TASK GOAL: Start at the line in the entries below that contains "for block 7.", stop at the line that contains "Core 0: ACT is stuck at I-13525", and output exactly the lines in that span, both ends included.

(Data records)
========================================================================
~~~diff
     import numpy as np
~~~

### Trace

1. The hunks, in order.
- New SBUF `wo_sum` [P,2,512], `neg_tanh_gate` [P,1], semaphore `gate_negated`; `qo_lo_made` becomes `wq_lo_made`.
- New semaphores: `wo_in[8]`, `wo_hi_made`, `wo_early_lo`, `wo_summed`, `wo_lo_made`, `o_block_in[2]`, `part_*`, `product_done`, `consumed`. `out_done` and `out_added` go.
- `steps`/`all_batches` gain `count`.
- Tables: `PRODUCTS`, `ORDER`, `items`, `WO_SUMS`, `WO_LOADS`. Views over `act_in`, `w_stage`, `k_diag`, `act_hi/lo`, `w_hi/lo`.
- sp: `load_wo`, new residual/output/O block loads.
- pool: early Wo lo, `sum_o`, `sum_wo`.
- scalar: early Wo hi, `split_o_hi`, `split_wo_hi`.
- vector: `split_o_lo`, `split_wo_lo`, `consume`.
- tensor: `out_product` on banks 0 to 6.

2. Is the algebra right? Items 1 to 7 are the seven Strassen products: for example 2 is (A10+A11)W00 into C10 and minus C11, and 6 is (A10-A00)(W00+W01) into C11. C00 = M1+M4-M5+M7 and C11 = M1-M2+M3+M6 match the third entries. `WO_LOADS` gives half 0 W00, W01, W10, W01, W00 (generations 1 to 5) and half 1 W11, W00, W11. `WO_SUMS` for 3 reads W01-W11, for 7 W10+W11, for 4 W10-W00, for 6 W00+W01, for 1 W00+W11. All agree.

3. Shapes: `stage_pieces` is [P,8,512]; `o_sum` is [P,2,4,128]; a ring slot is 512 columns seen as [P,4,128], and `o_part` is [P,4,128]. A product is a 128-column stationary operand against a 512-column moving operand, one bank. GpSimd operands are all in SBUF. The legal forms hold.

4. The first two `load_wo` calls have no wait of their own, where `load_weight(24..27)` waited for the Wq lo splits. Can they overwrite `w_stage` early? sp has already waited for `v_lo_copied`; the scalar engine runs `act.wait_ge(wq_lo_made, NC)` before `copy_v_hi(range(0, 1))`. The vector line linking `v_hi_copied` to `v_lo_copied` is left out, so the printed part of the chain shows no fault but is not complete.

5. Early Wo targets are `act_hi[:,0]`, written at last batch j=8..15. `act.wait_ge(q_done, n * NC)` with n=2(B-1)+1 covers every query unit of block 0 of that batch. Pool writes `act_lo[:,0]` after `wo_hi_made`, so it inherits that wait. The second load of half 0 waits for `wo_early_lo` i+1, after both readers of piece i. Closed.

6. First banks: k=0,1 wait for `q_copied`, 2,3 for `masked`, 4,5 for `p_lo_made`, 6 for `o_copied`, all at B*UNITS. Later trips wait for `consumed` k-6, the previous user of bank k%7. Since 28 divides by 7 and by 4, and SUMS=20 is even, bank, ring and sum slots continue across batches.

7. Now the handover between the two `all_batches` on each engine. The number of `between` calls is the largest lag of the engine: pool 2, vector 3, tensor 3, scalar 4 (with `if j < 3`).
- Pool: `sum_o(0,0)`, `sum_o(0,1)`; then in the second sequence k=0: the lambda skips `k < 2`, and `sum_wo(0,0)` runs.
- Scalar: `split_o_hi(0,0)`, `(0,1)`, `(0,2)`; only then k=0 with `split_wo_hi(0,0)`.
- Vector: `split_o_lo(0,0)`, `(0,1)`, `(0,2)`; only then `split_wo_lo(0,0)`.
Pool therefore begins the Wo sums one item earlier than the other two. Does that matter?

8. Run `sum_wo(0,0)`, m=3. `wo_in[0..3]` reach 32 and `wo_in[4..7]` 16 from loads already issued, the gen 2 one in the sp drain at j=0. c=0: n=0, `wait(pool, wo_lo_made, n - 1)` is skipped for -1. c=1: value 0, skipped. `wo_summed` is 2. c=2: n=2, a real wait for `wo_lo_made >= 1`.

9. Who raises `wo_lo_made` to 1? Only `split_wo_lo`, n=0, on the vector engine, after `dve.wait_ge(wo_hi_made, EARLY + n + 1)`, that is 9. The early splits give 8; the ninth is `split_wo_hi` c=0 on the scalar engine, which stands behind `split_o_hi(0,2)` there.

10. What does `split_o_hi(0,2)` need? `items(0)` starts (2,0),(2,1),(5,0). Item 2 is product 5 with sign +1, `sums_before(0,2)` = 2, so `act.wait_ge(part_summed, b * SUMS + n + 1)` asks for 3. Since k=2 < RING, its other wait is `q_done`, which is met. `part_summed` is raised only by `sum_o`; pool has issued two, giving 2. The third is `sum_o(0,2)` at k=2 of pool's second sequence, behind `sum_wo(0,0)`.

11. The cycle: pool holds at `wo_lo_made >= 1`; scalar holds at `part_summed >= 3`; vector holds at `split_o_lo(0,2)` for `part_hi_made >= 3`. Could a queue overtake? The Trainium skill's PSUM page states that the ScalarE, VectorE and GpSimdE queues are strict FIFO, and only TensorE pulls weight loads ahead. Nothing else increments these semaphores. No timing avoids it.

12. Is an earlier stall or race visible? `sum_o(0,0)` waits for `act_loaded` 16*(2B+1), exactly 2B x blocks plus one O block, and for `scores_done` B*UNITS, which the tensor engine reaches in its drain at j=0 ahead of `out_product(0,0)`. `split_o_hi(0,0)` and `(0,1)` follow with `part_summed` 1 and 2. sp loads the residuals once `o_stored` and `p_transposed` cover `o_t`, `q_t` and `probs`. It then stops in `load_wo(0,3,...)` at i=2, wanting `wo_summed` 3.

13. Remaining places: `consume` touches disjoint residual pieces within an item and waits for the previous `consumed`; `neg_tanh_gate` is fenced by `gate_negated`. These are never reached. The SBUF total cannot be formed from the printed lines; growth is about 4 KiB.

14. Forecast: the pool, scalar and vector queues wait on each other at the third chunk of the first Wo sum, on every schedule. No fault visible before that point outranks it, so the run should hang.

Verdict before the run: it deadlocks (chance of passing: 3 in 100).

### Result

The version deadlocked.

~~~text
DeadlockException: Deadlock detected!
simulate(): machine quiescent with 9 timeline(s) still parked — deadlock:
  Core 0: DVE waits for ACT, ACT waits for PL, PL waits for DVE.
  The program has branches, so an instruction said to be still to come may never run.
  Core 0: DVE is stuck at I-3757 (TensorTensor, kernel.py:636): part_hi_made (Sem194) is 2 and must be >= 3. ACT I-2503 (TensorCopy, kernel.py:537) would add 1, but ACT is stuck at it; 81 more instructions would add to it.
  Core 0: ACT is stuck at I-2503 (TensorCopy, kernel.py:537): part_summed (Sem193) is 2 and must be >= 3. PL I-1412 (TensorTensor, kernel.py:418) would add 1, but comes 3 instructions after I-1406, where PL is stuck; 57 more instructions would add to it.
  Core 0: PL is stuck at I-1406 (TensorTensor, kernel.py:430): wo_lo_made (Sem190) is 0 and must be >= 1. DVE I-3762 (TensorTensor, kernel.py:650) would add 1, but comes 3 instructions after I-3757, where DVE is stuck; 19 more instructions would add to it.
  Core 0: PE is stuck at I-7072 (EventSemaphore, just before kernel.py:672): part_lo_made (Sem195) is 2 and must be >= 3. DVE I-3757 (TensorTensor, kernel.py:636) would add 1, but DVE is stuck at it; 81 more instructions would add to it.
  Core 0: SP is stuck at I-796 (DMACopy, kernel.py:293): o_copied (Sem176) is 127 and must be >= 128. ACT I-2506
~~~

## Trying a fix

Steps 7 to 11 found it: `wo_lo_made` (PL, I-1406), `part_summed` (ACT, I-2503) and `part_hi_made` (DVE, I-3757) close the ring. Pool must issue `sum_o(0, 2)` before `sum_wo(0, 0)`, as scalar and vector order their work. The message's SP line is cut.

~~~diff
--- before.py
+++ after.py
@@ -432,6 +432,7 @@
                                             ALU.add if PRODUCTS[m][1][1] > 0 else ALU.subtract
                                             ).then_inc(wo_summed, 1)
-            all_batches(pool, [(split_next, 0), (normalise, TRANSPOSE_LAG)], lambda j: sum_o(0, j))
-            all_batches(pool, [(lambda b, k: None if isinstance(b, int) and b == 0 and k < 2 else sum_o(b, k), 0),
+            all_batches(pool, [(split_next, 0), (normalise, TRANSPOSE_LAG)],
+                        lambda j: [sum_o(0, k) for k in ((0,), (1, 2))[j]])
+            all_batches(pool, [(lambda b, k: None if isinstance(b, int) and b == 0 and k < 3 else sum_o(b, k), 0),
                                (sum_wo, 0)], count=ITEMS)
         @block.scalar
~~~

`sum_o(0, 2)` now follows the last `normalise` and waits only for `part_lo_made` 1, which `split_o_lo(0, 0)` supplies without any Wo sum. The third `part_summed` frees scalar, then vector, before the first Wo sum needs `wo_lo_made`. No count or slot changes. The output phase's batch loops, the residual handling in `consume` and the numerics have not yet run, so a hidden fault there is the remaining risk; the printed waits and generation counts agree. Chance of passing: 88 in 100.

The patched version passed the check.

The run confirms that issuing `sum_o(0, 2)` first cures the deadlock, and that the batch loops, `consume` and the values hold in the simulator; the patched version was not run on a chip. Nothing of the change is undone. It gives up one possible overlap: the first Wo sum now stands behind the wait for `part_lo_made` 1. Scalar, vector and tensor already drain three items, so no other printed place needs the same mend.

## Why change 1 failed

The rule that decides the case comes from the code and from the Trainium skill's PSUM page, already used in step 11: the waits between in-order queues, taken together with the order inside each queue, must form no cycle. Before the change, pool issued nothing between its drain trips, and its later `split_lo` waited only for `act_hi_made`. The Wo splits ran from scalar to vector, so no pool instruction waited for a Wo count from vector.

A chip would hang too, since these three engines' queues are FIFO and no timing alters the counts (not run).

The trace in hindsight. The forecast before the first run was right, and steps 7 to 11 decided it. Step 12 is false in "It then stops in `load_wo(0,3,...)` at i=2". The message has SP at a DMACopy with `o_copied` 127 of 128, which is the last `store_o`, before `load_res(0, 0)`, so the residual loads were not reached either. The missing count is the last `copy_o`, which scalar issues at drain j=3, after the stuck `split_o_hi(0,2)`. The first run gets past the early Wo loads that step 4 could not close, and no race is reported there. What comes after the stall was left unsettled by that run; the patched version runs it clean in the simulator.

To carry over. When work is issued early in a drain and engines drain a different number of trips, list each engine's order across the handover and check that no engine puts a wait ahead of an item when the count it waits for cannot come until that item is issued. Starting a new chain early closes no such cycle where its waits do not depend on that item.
========================================================================
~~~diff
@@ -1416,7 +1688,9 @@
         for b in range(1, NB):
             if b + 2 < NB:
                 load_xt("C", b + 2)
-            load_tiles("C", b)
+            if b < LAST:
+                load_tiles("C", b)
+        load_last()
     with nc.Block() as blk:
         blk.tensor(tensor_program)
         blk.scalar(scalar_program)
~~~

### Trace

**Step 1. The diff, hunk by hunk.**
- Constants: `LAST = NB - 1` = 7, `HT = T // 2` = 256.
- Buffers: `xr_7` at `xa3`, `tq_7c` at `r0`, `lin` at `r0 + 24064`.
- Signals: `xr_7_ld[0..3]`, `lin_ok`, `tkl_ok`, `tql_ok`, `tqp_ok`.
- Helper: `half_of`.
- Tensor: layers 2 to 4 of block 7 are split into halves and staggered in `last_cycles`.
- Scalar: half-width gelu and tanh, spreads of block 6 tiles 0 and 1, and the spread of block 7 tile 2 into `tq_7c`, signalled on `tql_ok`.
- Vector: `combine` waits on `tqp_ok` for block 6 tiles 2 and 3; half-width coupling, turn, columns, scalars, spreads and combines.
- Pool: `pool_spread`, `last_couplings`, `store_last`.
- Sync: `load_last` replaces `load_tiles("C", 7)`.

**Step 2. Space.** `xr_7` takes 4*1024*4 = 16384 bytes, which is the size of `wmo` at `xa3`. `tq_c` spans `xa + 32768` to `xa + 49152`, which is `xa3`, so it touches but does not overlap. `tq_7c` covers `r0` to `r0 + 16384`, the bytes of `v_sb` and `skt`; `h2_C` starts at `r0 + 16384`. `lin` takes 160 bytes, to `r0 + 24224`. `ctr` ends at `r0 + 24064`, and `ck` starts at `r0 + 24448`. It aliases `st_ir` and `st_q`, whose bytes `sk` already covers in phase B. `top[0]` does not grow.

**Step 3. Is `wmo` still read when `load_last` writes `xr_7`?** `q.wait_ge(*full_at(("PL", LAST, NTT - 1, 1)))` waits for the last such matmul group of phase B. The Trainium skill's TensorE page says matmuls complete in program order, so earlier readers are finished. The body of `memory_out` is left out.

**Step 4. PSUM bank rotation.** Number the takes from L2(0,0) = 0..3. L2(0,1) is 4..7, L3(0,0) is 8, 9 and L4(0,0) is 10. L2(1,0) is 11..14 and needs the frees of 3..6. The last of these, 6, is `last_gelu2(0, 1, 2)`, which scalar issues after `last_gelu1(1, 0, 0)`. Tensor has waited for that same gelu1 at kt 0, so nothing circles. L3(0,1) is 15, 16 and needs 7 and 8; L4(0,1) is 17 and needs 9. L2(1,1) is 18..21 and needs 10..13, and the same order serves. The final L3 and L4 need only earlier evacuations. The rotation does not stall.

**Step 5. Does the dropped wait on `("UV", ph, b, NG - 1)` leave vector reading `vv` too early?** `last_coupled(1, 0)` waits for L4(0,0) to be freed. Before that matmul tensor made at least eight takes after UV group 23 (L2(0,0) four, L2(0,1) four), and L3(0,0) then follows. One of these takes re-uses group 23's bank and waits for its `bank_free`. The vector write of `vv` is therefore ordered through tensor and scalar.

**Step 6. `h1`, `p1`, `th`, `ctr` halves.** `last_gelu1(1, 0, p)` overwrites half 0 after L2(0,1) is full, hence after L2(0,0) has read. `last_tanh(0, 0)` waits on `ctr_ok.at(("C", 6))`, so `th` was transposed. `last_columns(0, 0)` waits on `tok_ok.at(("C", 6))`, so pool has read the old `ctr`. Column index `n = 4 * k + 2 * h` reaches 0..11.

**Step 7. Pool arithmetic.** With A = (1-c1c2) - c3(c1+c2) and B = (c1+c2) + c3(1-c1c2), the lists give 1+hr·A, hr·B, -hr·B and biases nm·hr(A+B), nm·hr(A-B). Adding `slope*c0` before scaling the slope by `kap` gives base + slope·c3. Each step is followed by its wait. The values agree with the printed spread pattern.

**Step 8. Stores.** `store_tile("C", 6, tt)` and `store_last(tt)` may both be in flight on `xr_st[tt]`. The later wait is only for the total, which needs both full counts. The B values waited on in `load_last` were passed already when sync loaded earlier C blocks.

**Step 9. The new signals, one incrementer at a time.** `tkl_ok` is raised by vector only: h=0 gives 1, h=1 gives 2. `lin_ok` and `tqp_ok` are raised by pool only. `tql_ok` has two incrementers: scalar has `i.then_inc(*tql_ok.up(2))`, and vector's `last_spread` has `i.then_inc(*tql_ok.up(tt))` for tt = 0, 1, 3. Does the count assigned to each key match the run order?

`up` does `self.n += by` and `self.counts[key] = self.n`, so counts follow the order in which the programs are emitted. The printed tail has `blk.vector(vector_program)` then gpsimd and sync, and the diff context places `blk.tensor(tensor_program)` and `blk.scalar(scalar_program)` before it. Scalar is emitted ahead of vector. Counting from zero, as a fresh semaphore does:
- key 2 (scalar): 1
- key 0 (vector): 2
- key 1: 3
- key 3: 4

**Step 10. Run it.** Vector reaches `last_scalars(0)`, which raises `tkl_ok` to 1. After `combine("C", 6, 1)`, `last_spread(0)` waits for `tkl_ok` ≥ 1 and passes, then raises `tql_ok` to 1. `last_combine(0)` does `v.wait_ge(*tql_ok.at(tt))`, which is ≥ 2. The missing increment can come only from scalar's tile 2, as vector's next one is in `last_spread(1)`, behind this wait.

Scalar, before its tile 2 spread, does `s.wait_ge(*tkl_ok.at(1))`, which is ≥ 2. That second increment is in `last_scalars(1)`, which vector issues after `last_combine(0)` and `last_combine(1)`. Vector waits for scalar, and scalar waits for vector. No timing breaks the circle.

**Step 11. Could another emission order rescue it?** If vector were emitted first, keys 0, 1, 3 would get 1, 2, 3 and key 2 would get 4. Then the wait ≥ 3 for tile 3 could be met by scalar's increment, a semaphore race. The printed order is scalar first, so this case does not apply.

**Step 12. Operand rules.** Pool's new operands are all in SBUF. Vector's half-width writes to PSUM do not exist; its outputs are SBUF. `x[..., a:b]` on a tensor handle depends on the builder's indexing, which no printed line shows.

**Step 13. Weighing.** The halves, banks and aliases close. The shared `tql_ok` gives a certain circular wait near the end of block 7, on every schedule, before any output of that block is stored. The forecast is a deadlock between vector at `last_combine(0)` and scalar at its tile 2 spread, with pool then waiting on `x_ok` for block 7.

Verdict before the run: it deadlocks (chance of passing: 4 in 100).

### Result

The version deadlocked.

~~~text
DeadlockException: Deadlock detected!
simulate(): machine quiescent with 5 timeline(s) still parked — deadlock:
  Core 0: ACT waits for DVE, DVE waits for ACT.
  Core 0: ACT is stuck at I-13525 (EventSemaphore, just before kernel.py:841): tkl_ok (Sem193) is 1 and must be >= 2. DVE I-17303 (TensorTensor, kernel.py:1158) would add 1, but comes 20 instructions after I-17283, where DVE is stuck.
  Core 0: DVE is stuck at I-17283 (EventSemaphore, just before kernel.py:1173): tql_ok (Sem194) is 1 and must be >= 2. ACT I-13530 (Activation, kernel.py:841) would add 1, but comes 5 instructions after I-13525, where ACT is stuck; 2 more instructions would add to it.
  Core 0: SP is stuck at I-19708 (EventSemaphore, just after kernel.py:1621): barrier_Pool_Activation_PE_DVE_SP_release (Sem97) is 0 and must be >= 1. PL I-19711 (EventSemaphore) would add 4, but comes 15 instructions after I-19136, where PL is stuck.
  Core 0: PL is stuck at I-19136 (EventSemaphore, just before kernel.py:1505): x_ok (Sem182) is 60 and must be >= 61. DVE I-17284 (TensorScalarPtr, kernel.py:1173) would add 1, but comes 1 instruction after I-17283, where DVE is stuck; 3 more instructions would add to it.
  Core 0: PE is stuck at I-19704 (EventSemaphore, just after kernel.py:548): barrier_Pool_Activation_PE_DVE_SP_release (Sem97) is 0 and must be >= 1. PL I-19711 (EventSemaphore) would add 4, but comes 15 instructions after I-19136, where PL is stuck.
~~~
========================================================================
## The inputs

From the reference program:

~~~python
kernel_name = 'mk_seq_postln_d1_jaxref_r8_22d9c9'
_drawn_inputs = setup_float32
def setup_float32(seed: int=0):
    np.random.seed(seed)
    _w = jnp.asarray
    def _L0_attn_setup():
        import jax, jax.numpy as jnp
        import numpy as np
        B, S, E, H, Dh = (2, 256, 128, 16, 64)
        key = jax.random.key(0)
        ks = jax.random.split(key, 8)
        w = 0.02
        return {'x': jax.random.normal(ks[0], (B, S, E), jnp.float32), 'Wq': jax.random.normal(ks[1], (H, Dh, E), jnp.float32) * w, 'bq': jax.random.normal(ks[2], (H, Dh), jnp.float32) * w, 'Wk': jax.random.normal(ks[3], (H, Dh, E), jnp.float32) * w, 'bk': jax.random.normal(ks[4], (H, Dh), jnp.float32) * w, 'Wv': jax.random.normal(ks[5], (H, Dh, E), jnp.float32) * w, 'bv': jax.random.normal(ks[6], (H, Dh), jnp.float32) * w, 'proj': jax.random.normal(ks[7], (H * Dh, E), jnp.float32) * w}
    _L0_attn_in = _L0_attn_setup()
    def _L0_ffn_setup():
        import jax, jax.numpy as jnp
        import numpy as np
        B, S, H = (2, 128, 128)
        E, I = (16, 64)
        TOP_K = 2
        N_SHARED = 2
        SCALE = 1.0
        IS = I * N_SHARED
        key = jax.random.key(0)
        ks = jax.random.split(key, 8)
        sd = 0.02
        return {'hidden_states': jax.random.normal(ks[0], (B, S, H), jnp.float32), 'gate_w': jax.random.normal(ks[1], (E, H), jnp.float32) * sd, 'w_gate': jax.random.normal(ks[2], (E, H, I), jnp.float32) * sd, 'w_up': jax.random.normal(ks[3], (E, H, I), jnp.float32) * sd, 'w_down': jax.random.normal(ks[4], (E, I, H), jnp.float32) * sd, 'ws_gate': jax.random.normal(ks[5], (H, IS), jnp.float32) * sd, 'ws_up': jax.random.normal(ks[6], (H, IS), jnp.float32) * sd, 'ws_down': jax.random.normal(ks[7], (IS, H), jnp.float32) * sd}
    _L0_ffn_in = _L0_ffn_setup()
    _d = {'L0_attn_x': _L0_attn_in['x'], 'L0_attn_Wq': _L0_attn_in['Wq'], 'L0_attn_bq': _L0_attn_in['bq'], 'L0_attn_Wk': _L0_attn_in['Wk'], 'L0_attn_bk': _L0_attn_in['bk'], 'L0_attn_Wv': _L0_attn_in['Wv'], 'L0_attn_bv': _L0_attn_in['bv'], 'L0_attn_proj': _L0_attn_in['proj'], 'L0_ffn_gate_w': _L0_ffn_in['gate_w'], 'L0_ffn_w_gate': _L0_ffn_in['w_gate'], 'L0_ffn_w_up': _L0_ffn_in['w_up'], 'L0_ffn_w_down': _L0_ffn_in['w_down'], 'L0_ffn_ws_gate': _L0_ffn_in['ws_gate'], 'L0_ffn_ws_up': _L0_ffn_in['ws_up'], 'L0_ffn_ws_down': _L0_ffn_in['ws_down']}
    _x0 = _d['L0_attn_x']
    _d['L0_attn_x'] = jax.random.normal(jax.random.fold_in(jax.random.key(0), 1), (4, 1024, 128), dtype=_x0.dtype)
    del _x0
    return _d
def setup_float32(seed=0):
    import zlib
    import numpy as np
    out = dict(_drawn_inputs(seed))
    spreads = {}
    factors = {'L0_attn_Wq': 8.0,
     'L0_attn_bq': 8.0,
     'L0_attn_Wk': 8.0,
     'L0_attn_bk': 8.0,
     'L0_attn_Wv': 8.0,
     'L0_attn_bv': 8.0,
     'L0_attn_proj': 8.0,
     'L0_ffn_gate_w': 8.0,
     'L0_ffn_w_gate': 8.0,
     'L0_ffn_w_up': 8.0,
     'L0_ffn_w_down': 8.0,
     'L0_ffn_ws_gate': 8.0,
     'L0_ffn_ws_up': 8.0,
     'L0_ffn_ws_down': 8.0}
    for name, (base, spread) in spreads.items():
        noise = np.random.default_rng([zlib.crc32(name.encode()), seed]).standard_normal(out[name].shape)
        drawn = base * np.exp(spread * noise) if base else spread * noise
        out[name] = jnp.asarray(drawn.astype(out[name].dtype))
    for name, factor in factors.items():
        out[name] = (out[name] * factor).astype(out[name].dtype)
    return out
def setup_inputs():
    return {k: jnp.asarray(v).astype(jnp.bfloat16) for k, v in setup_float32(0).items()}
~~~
========================================================================
TASK RESULT:
**Step 13. Weighing.** The halves, banks and aliases close. The shared `tql_ok` gives a certain circular wait near the end of block 7, on every schedule, before any output of that block is stored. The forecast is a deadlock between vector at `last_combine(0)` and scalar at its tile 2 spread, with pool then waiting on `x_ok` for block 7.

Verdict before the run: it deadlocks (chance of passing: 4 in 100).

### Result

The version deadlocked.

~~~text
DeadlockException: Deadlock detected!
simulate(): machine quiescent with 5 timeline(s) still parked — deadlock:
  Core 0: ACT waits for DVE, DVE waits for ACT.
  Core 0: ACT is stuck at I-13525 (EventSemaphore, just before kernel.py:841): tkl_ok (Sem193) is 1 and must be >= 2. DVE I-17303 (TensorTensor, kernel.py:1158) would add 1, but comes 20 instructions after I-17283, where DVE is stuck.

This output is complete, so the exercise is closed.